Empirically, it turns out that the quantile of the multiscale statistic converges fast to that of the limit distribution as the number of observations `n` increases. Thus, for the sake of computational efficiency, the quantile with `n` = 10,000 are used by default for that with `n` > 10,000, which has already been precomputed and stored. Of course, for arbitrary sample size `n`, one can always simulate the quantile by setting `is.sim = TRUE`, and use the precomputed value by setting `is.sim = FALSE`. For a given sample size `n`, simulations are once computed, and then automatically recorded in the R memory for later usage. For memory efficiency, only the last simulation is stored.

## Value

A vector of length `length(alpha)` is returned, the same structure as returned by funtion `quantile` with option `names = FALSE`; The values are the (1-`alpha`)-quantile(s) of the null distribution of the multiscale statistic via Monte Carlo simulation, corresponding to (1-`alpha`)-confidence level(s).

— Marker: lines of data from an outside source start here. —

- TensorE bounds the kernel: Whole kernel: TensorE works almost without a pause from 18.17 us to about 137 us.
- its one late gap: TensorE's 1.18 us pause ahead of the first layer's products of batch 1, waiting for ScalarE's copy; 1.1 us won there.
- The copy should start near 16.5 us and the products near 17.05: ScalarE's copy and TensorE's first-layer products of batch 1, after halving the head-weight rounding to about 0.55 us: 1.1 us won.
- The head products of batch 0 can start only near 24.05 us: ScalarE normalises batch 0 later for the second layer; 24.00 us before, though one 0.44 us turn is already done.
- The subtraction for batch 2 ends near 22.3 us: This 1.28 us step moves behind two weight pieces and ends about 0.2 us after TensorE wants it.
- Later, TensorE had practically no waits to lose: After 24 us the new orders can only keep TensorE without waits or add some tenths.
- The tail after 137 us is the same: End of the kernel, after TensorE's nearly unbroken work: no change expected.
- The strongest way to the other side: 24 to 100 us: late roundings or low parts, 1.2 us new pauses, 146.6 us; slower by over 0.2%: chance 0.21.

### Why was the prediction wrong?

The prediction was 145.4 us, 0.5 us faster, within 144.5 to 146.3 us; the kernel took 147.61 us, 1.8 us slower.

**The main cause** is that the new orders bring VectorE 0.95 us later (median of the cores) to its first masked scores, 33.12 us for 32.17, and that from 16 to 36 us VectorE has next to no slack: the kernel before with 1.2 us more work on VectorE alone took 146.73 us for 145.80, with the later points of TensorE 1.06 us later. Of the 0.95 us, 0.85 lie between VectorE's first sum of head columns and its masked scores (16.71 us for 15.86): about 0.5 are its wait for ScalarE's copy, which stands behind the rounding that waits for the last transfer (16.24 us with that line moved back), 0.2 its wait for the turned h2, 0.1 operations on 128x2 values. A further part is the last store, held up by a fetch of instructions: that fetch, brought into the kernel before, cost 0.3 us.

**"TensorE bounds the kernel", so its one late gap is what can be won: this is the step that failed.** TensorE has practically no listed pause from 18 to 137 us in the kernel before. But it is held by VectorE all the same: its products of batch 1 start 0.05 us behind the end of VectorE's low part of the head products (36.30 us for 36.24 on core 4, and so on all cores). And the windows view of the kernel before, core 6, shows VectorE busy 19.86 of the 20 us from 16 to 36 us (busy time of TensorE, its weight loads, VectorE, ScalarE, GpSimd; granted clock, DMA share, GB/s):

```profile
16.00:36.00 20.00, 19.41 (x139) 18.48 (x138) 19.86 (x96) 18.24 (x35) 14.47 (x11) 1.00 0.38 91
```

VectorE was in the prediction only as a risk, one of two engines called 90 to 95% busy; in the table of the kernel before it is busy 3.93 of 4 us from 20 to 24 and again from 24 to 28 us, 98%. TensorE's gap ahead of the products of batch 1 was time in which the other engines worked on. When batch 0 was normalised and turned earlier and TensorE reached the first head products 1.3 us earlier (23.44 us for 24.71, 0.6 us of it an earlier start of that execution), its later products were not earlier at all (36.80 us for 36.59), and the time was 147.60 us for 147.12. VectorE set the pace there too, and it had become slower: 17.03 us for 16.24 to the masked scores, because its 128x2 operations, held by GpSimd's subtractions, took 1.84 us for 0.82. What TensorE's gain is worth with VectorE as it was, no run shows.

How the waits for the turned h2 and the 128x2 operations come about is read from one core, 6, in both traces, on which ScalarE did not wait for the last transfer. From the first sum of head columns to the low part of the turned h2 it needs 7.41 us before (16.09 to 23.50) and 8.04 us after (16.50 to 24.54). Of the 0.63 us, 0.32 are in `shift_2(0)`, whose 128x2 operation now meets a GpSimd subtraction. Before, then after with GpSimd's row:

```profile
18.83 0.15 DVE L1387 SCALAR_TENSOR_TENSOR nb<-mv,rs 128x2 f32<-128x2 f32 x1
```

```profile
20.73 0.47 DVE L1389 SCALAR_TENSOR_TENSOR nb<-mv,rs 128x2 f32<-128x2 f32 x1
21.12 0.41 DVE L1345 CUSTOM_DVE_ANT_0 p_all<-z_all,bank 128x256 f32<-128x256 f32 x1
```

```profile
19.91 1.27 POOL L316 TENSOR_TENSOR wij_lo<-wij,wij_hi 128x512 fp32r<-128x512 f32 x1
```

See Li et al. (2016) for further details.

## Note

All the printing messages can be disabled by calling `suppressMessages`.

## References

Li, H., Munk, A., Sieling, H., and Walther, G. (2016). The essential histogram. arXiv:1612.07216.

Rivera, C., & Walther, G. (2013). Optimal detection of a jump in the intensity of a Poisson process or in a density with likelihood ratio statistics. Scand. J. Stat. 40, 752–769.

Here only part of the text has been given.